Exercise:
Where the line with "- **The transposes" appears below, start writing out lines exactly, and finish with the line with "- **The sum", which is included; write out nothing else.

Provided entries:
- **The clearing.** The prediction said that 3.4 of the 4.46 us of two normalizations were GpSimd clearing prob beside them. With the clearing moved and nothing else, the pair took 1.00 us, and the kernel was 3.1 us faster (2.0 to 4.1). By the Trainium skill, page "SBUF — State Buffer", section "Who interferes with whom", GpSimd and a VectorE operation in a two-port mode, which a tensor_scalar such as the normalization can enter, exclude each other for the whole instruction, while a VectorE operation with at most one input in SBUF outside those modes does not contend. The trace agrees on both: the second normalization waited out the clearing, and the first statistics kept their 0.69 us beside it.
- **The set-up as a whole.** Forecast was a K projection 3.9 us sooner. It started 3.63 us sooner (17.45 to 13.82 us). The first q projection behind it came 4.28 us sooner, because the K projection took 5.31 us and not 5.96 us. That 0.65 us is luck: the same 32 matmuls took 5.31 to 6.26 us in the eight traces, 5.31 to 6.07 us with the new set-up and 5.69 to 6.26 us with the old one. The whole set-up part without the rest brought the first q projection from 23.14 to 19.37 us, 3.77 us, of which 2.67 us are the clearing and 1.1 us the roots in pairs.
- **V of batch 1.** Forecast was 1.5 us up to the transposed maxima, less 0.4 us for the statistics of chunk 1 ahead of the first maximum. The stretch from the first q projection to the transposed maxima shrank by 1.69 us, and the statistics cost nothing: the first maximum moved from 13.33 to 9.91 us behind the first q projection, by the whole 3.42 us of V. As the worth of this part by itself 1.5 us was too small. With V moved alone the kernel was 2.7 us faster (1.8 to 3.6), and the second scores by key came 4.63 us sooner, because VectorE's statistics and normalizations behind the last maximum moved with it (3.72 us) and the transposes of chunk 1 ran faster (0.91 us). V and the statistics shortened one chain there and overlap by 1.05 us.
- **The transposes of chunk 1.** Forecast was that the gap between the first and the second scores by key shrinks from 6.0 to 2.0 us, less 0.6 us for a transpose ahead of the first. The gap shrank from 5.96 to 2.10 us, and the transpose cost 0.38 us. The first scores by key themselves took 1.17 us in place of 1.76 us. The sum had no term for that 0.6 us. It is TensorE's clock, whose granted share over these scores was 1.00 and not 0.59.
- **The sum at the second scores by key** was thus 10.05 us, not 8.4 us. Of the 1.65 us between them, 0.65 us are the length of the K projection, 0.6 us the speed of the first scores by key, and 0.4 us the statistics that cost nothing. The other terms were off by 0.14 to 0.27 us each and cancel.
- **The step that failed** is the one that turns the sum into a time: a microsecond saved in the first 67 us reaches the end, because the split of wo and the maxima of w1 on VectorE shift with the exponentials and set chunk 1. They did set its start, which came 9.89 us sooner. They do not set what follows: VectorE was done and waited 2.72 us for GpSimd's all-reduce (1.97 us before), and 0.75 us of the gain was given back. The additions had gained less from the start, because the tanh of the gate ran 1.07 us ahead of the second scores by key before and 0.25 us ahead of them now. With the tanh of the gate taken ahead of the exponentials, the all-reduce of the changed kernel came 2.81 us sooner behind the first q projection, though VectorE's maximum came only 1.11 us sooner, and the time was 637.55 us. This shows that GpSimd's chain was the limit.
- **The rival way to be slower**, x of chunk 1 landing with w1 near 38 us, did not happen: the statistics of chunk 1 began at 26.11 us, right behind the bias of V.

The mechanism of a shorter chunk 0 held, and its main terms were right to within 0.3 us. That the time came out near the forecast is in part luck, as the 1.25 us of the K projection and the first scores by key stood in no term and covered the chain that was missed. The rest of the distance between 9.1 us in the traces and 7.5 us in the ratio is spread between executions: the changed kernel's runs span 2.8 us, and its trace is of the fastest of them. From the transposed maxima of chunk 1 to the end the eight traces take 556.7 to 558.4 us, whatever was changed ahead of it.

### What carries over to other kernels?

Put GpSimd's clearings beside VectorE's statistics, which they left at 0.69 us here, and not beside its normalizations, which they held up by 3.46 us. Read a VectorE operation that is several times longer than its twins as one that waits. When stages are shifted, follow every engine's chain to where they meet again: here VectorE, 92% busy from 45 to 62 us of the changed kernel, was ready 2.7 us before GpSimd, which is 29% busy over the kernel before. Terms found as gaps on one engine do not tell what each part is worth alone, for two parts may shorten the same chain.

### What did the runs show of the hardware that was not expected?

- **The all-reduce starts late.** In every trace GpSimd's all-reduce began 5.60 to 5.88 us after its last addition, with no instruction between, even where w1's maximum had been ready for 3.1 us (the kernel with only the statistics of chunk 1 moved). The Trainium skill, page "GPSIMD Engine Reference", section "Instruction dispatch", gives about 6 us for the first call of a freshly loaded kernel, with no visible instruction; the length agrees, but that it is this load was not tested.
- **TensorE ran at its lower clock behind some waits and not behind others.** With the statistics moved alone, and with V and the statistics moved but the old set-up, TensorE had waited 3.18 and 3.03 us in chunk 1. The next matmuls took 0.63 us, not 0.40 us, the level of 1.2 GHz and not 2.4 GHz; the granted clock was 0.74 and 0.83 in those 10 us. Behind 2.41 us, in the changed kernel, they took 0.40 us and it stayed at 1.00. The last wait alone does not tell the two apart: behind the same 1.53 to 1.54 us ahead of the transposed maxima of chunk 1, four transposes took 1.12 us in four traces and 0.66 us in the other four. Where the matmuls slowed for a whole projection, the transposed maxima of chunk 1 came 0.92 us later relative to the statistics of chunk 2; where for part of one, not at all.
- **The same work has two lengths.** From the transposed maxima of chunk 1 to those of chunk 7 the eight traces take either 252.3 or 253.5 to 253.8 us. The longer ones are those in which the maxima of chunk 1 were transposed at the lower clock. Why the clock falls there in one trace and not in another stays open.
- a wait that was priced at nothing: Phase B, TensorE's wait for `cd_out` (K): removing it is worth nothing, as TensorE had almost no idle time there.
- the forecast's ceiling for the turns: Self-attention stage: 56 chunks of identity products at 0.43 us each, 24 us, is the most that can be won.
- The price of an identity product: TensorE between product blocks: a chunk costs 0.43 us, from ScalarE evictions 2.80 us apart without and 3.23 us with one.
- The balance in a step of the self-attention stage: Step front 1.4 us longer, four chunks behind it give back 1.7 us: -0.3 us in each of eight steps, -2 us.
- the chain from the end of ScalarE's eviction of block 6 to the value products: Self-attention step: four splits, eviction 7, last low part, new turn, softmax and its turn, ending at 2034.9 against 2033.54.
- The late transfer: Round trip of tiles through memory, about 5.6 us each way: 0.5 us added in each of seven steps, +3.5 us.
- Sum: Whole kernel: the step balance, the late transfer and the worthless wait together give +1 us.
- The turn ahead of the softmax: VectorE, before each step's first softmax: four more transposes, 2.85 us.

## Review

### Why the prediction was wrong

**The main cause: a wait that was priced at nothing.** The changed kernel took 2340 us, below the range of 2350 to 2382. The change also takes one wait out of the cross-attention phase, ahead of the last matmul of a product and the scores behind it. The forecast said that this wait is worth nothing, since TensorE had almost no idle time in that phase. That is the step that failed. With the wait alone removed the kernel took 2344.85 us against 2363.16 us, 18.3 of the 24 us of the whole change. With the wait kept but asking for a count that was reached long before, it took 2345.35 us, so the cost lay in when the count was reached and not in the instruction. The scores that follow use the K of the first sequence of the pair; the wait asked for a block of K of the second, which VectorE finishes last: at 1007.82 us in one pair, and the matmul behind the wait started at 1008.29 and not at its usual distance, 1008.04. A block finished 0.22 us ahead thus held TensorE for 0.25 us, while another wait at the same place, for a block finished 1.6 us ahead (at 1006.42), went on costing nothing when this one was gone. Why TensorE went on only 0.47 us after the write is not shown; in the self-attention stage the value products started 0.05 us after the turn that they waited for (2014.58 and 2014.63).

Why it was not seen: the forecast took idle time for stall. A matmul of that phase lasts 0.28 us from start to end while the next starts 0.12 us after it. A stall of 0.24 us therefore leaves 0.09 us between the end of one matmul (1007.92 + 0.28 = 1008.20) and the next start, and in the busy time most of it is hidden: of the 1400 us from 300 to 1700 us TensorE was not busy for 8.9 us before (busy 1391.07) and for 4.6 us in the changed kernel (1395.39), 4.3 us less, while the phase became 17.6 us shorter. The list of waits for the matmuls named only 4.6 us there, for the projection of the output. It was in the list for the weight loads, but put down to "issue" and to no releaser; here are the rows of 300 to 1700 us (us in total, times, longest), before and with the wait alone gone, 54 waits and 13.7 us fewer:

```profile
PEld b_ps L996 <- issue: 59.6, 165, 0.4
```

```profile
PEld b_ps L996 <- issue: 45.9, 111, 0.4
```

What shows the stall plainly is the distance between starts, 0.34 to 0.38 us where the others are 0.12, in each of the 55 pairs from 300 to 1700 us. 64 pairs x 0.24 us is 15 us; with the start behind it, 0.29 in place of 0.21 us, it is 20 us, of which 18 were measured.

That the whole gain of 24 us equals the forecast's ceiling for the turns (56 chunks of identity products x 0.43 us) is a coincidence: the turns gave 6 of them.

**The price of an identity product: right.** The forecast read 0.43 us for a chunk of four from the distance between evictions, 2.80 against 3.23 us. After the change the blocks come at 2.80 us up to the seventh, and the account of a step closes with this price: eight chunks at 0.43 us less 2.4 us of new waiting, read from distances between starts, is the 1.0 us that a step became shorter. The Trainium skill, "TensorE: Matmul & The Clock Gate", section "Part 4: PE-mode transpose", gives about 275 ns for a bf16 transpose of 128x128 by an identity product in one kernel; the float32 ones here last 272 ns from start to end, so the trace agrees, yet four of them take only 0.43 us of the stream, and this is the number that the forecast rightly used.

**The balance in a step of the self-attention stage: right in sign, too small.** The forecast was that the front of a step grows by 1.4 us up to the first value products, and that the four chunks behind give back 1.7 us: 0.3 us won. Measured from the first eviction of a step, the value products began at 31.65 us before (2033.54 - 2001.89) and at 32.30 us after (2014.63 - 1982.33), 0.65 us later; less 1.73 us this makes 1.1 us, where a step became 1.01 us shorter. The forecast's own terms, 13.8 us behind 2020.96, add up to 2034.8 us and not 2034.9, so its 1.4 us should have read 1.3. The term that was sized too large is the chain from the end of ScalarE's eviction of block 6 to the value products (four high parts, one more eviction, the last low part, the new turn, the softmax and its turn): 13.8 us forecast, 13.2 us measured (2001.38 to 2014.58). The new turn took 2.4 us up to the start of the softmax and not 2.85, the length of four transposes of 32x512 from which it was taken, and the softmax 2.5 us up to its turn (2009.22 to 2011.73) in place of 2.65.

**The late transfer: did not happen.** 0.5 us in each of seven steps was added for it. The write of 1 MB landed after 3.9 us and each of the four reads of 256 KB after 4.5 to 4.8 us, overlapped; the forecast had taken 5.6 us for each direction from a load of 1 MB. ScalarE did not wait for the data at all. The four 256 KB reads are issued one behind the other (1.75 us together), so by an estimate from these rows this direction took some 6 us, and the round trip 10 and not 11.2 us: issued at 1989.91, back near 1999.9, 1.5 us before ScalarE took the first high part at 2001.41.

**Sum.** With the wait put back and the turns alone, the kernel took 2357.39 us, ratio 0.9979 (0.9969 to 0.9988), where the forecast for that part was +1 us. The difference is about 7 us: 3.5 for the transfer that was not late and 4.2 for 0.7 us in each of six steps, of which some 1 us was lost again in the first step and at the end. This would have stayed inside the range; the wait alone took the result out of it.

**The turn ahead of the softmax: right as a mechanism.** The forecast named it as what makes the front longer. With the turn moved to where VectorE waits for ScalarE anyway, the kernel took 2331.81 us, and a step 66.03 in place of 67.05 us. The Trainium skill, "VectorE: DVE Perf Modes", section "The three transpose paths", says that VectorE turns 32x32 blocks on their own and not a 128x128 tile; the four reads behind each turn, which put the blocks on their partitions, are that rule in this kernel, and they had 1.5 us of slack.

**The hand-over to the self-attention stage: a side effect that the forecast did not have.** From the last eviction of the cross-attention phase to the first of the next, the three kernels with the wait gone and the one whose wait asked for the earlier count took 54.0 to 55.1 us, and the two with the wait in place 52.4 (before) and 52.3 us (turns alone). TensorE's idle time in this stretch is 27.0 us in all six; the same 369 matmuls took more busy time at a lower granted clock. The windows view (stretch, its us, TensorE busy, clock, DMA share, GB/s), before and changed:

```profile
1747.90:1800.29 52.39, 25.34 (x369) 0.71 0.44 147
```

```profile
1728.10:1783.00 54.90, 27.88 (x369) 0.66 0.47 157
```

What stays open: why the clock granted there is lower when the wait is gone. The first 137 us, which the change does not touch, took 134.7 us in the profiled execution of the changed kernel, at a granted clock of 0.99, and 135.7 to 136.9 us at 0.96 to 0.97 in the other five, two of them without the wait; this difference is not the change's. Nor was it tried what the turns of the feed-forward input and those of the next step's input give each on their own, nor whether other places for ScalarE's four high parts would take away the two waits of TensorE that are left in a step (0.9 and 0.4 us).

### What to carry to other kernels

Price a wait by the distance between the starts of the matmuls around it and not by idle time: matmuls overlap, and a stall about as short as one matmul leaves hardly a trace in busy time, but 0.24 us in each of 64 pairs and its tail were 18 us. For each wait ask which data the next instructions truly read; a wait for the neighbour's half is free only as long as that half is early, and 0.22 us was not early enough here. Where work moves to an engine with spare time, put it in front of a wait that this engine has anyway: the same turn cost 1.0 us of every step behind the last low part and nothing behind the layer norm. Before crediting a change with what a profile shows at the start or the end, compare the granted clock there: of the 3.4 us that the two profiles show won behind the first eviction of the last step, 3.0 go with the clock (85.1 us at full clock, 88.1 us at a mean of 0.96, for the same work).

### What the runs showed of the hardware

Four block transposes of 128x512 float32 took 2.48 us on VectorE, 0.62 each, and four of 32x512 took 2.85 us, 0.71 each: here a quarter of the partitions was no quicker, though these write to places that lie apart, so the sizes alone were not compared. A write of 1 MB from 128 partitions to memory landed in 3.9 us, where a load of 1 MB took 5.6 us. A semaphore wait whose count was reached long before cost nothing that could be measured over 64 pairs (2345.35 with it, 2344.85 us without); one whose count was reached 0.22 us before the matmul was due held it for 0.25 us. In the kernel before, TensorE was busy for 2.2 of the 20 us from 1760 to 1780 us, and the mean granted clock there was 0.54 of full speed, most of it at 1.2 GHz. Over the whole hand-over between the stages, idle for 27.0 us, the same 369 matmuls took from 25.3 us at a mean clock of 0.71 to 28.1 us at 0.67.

Result for this exercise:
- **The transposes of chunk 1.** Forecast was that the gap between the first and the second scores by key shrinks from 6.0 to 2.0 us, less 0.6 us for a transpose ahead of the first. The gap shrank from 5.96 to 2.10 us, and the transpose cost 0.38 us. The first scores by key themselves took 1.17 us in place of 1.76 us. The sum had no term for that 0.6 us. It is TensorE's clock, whose granted share over these scores was 1.00 and not 0.59.
- **The sum at the second scores by key** was thus 10.05 us, not 8.4 us. Of the 1.65 us between them, 0.65 us are the length of the K projection, 0.6 us the speed of the first scores by key, and 0.4 us the statistics that cost nothing. The other terms were off by 0.14 to 0.27 us each and cancel.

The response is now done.